Dewasa ini, kisah kerajaan atau sejarah sebuah peristiwa di daerah dapat kita jumpai dalam bentuk lain selain tulisan, yaitu dalam bentuk film ataupun tayangan lain di televisi.
Itulah semua Karya sastra peninggalan kerajaan sriwijaya yang terekam dalam sejarah. Sampai dengan saat ini semua prasasti terdapat di Museum Nasional Jakarta. Manfaat belajar seni sastra sejarah ini sangatlah banyak. Selain dapat memperluas pengetahuan dan wawasan kita terhadap sejarah bangsa Indonesia, kita juga dapat memetik nilai-nilai baik yang diselipakan disetiap karya sastra yang ada.
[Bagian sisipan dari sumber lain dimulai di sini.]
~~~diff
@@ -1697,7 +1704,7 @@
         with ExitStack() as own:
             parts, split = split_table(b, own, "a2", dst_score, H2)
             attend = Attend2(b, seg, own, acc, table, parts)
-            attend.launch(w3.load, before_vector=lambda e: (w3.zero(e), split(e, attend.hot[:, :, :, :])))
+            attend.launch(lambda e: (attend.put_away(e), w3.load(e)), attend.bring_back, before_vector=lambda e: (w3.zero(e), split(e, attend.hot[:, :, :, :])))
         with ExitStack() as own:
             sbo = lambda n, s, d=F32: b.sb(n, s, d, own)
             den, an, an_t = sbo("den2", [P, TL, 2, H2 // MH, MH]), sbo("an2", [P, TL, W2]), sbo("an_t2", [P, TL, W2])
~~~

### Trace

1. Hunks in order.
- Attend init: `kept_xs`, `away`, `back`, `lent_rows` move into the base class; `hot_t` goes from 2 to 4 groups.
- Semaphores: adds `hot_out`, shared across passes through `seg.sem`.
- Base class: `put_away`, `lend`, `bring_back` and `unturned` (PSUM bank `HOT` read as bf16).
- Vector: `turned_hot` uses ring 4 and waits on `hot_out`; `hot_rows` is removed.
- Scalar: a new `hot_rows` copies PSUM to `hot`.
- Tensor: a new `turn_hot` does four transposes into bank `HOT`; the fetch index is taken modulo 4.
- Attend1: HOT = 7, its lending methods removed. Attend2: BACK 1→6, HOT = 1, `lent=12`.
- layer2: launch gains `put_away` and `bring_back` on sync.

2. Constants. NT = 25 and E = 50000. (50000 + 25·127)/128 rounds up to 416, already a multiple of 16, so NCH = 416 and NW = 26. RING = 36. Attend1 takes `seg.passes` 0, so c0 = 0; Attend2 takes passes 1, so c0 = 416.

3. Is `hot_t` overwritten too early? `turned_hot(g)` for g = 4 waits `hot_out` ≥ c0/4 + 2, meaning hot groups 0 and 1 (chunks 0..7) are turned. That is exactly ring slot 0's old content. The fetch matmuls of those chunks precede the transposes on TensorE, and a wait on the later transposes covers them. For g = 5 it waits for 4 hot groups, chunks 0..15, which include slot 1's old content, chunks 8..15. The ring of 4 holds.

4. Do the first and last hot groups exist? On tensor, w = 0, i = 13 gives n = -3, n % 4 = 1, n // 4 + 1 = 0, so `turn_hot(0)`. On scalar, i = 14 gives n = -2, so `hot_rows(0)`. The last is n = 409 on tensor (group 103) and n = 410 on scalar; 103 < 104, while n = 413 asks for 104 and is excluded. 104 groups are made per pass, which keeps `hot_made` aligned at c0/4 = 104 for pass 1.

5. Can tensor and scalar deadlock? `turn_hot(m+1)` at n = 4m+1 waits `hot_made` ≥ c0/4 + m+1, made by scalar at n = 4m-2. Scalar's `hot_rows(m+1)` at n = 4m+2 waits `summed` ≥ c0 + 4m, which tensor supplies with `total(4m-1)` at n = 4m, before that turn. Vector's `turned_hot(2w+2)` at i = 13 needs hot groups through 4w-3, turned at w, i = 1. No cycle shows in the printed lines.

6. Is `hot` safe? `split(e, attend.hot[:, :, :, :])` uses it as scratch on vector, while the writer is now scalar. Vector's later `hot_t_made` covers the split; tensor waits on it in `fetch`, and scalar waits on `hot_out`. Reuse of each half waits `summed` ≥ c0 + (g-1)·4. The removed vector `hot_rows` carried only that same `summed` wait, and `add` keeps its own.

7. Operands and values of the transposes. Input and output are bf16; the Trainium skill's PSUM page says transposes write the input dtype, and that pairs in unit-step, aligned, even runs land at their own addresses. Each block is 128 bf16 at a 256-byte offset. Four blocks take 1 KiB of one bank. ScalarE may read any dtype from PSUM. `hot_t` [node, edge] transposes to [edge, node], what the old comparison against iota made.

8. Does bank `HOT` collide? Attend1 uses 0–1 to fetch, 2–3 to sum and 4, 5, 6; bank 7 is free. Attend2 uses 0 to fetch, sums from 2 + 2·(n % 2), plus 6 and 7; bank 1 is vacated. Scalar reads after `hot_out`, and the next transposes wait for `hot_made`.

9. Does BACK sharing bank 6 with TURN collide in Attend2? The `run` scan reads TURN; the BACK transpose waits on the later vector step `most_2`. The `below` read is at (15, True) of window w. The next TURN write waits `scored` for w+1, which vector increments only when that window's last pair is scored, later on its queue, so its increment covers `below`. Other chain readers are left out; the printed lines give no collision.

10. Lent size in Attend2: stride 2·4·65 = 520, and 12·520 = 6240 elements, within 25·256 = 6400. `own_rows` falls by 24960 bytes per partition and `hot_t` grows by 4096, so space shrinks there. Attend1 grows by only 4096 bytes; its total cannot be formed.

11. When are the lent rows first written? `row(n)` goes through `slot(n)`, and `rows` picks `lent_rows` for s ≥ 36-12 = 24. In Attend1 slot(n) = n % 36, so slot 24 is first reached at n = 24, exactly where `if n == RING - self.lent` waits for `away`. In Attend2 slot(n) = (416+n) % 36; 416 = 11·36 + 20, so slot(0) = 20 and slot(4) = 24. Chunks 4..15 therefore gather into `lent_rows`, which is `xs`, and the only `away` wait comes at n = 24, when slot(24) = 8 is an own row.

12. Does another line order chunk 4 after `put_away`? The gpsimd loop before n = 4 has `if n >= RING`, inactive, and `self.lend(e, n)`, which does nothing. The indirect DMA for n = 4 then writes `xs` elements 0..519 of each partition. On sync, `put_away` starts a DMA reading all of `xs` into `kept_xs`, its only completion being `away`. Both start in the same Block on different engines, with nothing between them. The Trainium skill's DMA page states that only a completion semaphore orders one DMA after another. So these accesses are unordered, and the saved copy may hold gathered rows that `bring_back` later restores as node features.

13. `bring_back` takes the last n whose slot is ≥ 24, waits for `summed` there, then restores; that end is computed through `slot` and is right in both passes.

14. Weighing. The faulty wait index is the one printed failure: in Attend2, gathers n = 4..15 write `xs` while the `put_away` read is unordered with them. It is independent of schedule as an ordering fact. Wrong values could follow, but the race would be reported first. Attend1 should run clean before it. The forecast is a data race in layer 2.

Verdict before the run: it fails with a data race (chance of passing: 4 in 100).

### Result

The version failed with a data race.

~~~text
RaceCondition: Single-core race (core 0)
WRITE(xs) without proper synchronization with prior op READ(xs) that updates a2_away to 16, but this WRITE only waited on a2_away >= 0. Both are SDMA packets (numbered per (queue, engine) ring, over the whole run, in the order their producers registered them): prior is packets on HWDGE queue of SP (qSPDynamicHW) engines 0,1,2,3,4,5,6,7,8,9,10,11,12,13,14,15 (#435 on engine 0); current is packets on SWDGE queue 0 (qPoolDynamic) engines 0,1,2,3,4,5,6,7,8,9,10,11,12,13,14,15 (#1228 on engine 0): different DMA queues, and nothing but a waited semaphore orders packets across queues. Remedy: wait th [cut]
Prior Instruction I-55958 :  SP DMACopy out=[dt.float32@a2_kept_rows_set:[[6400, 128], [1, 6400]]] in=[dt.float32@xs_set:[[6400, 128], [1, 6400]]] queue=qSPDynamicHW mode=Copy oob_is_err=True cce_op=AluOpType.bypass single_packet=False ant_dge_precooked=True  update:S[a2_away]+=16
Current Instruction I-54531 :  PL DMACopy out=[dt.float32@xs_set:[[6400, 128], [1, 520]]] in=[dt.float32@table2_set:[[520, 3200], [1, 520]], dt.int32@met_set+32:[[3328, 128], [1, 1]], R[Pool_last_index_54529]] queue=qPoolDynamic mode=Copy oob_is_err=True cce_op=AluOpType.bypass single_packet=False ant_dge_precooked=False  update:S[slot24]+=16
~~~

Bukan hanya itu sebenarnya, teater datau drama yang merupakan bentuk lain dari seni sastra juga memiliki manfaat khusus. Manfaat seni teater dalam kehidupan sehari-hari membantu pelakunya untuk terus dapat mengembangkan diri. Teruslah mengapresiasi karya-karya seni yang ada. Karena kita tahu pentingnya peran dan fungsi kritik sastra itu sendiri. Apalagi karya sastra merupakan salah satu bagian dari sub sektor industri kreatif yang terus berkembang sampai dengan saay ini. Tentunya kita ingin agar Indonesia maju dan besar karen karya-karyanya. Agar karya anak bangsa bisa mendunia seperti kebanyakan budaya indonesia yang mendunia. Maka teruslah berkarya dan mengapresiasi karya orang lain.